EXERCISE PROMPT:
Search the records for the word "last" and report each line that has it.

DATA TO EXAMINE:
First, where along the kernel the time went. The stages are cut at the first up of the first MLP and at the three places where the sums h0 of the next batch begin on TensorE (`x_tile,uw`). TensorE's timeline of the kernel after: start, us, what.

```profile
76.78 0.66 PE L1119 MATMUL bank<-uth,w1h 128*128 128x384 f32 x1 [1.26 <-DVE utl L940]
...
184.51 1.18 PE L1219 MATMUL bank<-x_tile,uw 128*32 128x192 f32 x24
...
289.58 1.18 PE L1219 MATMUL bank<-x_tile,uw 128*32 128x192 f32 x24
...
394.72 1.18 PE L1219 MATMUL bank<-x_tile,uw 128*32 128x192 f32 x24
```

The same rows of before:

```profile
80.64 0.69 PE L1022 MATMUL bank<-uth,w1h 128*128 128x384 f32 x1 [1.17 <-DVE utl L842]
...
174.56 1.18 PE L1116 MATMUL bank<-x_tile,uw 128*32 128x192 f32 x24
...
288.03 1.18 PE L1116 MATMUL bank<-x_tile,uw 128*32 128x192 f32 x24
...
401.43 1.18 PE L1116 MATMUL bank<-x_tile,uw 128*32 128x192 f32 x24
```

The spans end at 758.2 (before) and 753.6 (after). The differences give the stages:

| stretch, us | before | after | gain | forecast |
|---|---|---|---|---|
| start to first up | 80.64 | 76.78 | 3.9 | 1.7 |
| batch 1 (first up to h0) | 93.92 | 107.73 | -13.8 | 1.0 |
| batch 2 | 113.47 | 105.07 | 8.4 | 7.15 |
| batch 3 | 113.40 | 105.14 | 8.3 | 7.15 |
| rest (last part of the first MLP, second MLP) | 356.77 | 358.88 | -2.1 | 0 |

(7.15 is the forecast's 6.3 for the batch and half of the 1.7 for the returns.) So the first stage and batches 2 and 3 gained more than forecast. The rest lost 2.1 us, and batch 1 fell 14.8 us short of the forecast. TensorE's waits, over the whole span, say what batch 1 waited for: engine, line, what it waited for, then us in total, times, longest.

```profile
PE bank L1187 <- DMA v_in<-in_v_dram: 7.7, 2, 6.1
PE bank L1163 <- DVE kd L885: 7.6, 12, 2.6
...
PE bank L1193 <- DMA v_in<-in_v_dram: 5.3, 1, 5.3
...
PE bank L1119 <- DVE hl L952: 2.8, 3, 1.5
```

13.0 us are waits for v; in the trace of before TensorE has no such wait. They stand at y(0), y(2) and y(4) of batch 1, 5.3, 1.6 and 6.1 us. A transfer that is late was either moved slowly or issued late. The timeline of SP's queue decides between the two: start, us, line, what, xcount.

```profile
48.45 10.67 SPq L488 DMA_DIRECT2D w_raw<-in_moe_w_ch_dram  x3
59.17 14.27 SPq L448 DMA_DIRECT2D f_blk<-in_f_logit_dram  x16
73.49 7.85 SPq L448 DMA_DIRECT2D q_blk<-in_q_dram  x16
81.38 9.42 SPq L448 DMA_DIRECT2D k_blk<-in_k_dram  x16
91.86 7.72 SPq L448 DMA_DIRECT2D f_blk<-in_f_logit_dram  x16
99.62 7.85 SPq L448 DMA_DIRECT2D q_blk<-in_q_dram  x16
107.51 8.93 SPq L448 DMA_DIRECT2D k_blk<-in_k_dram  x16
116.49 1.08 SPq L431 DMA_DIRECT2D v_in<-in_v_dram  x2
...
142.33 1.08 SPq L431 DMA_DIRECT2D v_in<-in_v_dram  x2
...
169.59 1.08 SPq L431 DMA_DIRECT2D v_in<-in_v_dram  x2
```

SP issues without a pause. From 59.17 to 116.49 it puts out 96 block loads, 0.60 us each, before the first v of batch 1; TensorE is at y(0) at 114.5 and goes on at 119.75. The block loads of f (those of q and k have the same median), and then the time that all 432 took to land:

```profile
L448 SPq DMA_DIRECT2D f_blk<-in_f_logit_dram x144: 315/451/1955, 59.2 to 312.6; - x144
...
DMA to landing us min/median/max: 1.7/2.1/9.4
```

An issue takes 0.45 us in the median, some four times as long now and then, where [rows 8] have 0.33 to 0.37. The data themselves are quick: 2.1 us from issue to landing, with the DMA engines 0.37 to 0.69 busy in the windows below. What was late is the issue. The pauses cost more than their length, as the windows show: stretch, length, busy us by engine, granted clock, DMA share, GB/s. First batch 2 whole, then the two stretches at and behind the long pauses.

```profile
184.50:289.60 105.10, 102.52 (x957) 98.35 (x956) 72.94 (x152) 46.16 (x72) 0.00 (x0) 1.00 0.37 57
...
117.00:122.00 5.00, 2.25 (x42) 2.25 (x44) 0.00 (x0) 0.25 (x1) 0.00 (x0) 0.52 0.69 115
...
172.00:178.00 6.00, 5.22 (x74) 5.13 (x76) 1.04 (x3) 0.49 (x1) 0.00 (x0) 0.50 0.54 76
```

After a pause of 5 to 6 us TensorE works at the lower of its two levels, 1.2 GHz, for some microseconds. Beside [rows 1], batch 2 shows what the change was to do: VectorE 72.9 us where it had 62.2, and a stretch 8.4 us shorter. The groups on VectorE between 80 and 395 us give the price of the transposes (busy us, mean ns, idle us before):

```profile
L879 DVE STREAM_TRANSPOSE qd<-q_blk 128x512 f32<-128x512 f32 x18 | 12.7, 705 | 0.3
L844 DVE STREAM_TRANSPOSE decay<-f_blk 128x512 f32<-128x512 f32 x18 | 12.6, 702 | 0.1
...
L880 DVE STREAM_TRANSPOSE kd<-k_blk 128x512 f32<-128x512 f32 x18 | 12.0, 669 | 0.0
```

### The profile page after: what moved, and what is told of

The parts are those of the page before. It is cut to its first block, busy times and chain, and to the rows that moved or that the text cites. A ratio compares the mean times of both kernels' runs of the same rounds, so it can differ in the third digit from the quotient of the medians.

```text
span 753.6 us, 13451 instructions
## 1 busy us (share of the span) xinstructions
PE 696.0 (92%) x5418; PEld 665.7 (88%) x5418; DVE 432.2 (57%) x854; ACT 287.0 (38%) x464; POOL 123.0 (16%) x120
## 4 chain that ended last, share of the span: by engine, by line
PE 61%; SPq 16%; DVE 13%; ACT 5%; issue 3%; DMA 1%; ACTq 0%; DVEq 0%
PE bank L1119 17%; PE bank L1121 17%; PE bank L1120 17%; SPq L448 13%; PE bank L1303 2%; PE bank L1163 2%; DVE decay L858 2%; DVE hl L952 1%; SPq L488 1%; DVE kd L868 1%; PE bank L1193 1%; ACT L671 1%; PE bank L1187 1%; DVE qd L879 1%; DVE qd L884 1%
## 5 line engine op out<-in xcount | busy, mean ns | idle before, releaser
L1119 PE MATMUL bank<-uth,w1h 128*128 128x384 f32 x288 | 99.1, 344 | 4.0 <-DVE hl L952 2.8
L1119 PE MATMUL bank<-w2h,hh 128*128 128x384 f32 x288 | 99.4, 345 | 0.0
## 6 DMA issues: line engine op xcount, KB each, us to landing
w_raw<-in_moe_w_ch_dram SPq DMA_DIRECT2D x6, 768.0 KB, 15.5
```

TASK SOLUTION:
| rest (last part of the first MLP, second MLP) | 356.77 | 358.88 | -2.1 | 0 |
## 4 chain that ended last, share of the span: by engine, by line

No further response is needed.